If we are headed back to a user program, we must quickly check to see if the kernel has marked this process to be rescheduled. If so, we take the rescheduling trap we prepared for at the start of the INTR( ) macro. As mentioned in the 386BSD articles on multiprogramming (see DDJ, September and October 1991), we have few opportunities to allow rescheduling. We could induce a case in which we're safe from deadlocks by rescheduling when we are returning to the user program.

UNIX as Interface--Is it Adequate?

Although every edition of UNIX has contained innovative new areas of design, many device interfaces have not been altered to take advantage of this new technology. As such, the mechanism for communicating with the device driver is virtually identical from micro- to supercomputer, from first to last edition.

Few people are willing to take on the daunting (or insane) challenge of breaking and fixing every single driver created! Because the best drivers already exploit the current interface to great advantage, changing the interface may seem a bigger problem than it is worth.

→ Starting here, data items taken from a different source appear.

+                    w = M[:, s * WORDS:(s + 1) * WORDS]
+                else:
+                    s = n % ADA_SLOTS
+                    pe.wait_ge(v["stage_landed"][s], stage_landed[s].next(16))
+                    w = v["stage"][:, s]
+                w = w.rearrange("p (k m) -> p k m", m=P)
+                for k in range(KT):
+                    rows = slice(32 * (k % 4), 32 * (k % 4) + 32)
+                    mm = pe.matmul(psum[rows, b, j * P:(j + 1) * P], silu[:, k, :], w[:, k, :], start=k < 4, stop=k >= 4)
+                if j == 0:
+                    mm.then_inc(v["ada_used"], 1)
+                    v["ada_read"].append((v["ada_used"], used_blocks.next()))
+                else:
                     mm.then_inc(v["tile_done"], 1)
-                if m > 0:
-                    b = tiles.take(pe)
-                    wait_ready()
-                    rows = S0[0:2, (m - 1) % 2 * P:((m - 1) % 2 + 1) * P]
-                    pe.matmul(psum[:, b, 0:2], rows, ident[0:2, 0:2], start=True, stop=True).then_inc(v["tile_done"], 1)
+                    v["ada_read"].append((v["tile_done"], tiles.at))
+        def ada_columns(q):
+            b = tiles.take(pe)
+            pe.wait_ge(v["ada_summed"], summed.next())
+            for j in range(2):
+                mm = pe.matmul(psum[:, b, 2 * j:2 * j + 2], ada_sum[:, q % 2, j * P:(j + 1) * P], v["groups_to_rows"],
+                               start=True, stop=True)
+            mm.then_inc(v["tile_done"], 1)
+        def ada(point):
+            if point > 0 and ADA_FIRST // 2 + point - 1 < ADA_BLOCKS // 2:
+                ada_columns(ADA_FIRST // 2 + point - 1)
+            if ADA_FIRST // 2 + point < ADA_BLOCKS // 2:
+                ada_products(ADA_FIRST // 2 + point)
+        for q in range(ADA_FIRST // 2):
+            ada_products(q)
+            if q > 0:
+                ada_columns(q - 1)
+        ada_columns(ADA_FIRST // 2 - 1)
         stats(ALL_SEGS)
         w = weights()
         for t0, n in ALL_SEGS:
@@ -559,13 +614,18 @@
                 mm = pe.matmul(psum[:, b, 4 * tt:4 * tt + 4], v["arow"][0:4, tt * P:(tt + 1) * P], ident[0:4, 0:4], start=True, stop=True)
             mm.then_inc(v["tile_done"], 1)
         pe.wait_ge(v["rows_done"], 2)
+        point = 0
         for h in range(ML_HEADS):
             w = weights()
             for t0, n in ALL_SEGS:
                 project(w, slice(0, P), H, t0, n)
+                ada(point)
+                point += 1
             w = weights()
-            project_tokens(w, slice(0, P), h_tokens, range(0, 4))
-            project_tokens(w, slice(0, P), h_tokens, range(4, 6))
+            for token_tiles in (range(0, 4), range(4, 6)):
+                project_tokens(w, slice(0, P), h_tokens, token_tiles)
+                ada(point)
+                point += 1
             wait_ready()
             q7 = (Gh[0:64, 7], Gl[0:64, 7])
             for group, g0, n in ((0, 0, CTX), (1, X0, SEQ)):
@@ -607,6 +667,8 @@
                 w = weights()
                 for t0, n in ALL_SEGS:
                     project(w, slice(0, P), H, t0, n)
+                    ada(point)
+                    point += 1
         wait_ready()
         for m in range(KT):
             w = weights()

The rewards coupled with this challenge are less obvious, so a careful look at emerging technology considerations is in order. A problem this big must be carefully outlined:

Multithreaded I/O Devices. A near-term nuisance, commonly noticed with the use of disk arrays in particular, is the difficulty in adapting the characteristics of multithreaded (that is, more than one concurrent stream of I/O operations) devices to the flat, strictly synchronous I/O model implied by the current UNIX device-driver model. This does not suggest an arbitrary jump to an asynchronous model. History has shown the simplicity and elegance of the synchronous model to be valuable allies in the battle against operating-system kernel "bloat." However, here we need coordinated, synchronous scheduling of I/O that can be used by the higher levels in the operating system to arrange the "time domain" of multithreaded operation to best advantage.

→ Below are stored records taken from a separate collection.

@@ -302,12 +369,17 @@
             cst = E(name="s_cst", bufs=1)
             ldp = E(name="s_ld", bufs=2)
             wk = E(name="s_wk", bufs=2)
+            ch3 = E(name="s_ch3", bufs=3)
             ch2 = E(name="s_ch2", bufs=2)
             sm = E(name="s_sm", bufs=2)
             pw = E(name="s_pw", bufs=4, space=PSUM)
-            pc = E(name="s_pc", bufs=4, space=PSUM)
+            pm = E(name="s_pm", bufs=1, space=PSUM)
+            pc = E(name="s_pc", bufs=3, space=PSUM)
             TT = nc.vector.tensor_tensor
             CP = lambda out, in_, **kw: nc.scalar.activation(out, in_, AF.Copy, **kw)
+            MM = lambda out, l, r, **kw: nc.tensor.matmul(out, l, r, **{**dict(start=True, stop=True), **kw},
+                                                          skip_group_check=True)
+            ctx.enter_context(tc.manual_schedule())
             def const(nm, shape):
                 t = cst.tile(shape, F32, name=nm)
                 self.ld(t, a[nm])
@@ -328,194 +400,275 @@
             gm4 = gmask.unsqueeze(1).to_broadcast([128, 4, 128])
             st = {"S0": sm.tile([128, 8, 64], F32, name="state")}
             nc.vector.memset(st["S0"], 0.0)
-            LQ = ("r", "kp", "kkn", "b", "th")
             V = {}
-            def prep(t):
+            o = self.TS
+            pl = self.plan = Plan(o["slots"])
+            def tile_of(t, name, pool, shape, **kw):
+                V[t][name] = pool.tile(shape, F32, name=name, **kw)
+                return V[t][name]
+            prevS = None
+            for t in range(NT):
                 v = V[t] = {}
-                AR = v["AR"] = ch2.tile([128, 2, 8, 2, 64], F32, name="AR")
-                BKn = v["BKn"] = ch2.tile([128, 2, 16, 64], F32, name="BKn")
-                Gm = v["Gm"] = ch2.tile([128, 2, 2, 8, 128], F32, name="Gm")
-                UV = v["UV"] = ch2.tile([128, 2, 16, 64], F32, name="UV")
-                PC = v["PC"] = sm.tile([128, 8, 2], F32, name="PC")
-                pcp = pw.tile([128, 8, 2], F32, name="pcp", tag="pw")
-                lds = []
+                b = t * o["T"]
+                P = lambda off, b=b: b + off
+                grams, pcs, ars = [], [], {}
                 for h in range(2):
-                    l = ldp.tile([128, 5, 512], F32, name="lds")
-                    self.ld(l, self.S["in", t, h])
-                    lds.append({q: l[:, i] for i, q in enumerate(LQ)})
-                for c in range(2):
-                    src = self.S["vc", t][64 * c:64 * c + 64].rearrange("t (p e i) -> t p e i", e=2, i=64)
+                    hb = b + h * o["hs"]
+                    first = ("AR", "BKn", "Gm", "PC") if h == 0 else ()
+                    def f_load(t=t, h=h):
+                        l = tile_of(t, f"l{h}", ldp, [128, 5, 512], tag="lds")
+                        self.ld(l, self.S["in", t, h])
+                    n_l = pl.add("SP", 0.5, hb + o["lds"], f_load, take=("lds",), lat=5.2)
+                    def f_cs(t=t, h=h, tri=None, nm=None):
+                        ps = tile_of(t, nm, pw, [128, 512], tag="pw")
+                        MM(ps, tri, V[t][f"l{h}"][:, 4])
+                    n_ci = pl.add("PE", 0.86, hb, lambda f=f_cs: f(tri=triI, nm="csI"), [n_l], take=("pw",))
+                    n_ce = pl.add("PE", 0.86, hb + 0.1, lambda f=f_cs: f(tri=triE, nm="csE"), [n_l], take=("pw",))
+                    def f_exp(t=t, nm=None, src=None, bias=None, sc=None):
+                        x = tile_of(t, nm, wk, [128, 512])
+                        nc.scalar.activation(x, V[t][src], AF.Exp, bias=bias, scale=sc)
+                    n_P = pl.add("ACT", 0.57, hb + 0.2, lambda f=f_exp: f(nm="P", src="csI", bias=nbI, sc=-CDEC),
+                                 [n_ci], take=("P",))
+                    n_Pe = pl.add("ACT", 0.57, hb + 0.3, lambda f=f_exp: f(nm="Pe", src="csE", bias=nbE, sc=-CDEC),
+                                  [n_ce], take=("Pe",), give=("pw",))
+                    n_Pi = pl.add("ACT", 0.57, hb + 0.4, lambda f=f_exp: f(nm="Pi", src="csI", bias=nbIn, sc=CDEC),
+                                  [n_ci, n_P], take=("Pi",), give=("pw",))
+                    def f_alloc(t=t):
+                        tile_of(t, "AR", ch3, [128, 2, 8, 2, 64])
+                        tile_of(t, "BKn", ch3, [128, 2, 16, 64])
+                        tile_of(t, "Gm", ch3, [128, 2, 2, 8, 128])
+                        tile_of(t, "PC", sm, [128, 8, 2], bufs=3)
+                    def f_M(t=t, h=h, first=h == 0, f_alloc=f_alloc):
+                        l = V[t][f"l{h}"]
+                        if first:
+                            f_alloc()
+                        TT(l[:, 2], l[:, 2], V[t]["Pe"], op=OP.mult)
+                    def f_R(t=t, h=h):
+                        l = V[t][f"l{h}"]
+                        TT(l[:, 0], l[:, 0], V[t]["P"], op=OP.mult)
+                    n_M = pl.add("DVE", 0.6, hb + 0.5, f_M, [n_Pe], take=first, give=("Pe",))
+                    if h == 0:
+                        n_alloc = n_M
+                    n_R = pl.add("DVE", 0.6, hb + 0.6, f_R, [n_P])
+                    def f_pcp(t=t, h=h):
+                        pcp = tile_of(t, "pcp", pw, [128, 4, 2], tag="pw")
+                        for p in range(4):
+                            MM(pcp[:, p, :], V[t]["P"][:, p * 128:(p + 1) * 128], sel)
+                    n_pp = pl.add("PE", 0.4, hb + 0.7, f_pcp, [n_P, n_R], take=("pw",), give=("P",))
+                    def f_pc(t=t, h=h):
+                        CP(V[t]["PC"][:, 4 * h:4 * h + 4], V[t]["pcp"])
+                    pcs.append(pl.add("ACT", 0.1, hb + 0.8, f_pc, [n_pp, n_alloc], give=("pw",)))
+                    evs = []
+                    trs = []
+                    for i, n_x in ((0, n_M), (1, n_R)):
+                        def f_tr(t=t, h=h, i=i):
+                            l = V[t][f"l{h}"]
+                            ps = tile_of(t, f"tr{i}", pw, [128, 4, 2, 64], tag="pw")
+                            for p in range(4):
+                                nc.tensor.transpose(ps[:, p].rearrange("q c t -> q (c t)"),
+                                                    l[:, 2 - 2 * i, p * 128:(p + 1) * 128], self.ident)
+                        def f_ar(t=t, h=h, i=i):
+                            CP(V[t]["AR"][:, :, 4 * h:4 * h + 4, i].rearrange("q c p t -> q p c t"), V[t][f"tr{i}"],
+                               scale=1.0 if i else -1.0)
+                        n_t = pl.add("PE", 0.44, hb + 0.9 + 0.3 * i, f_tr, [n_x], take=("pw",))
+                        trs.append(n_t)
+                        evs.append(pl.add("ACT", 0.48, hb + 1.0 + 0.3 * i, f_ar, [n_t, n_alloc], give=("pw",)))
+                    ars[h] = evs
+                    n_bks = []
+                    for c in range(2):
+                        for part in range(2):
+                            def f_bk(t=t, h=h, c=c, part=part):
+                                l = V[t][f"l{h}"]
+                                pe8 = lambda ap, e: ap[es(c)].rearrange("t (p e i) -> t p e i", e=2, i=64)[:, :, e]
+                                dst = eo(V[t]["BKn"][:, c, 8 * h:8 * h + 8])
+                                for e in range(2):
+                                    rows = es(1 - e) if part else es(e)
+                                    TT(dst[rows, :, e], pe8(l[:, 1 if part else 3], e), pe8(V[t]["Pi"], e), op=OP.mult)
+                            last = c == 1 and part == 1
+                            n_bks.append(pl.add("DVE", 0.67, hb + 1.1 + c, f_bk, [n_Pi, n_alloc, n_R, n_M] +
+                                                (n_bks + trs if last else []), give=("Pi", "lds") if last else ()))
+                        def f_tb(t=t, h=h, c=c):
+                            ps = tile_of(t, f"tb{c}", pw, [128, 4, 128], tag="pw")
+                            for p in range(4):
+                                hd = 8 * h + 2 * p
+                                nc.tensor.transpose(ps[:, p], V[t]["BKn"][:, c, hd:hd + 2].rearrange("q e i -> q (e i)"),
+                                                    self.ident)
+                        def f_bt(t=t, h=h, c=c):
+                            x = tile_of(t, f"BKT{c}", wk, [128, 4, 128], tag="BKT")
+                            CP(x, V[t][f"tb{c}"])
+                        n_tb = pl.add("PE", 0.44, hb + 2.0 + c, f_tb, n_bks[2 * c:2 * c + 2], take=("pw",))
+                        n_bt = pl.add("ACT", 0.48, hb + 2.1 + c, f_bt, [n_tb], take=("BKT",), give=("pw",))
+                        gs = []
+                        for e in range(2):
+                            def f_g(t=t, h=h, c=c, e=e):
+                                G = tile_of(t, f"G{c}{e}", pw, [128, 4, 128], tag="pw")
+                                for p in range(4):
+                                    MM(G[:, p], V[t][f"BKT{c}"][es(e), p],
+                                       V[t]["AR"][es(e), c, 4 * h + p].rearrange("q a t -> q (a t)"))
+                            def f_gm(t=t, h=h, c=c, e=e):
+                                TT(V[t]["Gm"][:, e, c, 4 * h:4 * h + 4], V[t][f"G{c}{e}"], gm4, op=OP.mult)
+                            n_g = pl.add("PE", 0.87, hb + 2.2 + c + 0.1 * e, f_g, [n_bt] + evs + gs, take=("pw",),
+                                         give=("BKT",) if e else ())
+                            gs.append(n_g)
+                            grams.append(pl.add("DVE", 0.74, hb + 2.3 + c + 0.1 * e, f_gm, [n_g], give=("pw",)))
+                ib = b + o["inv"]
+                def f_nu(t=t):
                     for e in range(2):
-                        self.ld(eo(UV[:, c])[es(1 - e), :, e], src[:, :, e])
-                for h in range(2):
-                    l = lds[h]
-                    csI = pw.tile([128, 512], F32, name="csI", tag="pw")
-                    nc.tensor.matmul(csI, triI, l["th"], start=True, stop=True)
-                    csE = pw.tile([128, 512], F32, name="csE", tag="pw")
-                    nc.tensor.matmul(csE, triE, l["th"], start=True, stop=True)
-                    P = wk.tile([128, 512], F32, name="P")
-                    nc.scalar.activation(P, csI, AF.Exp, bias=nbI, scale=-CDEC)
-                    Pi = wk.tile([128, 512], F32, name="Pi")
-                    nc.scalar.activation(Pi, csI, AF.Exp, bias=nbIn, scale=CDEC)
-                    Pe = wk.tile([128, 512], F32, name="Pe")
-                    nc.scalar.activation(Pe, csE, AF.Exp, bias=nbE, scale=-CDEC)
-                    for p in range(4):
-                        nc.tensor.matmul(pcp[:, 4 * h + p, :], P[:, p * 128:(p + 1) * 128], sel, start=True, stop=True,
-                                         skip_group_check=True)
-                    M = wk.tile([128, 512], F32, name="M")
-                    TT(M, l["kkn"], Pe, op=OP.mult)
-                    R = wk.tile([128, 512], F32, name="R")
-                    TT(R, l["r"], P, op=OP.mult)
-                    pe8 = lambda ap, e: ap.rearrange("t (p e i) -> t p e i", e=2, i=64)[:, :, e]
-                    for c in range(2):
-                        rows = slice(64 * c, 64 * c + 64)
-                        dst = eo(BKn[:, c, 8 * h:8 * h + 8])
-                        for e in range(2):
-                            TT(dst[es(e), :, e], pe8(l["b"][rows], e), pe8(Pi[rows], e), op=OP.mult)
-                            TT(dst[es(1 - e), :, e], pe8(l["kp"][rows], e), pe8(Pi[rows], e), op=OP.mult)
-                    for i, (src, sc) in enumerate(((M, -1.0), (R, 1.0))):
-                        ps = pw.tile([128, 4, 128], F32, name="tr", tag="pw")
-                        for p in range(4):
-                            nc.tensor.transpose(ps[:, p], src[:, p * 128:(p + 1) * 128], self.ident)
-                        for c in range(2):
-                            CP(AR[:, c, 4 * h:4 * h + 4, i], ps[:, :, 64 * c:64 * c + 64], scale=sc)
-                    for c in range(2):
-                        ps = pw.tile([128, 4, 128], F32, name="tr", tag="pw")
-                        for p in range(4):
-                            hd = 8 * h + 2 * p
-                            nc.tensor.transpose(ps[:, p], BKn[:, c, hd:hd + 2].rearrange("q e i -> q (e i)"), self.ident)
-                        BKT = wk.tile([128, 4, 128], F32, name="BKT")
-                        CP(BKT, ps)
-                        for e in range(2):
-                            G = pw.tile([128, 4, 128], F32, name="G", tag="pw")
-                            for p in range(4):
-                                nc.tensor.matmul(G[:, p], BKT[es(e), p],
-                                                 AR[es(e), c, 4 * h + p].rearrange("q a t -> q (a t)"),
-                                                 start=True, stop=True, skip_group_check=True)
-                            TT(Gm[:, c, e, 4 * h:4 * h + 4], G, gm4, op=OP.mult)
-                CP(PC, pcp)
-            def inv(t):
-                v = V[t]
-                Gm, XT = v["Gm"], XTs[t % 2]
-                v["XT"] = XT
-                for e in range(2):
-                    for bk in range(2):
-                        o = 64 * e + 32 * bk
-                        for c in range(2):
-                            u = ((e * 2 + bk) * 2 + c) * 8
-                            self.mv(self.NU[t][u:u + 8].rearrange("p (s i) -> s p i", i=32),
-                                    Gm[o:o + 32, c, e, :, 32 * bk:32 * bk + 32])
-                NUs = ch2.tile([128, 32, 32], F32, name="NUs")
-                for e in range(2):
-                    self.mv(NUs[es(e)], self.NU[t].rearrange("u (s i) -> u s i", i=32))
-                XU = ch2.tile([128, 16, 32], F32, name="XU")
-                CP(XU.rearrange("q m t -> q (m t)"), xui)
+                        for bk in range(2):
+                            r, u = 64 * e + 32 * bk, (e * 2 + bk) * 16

Streamer Devices. Almost every UNIX system has a magical kludge to support streaming devices such as cartridge tape, DAT, or 8MM video tape. These devices require extensive buffering to maintain "streaming operation"--in which the device can synchronously accept data to match its physical transfer "commitment". If this commitment is not met, the device must stop, rewind, get up to speed again, and re-do the transfer when the data is finally present. This causes the tape drive to "wheeze" back and forth and the data transfer to slow to a fraction of its top data rate; this turns system backups into interminable waits. Worse yet, the nature of these devices is that you only learn of a tape write error long after the driver has reported the block "written." This is because our UNIX device-driver interface implies a 1:1 relationship between "raw" transfers and their error status, which means that only one can be outstanding at a given time. Therefore, most of the kludges break the rules to attempt to keep the device double-buffered, all to varying degrees of success. The amount of RAM and disk storage is going up radically with time (some say soon to about 1 gigabyte per user), so high-speed backup is not just desirable; it's necessary for survival! We need a class of device with so-called "tear-away" I/O, where a portion of a process's address space is passed off to the device driver and the backup process. This way, a queue of regions of memory can be operated on by the driver in strict, synchronous order, with the depth of the queue appropriate to the demands of the device.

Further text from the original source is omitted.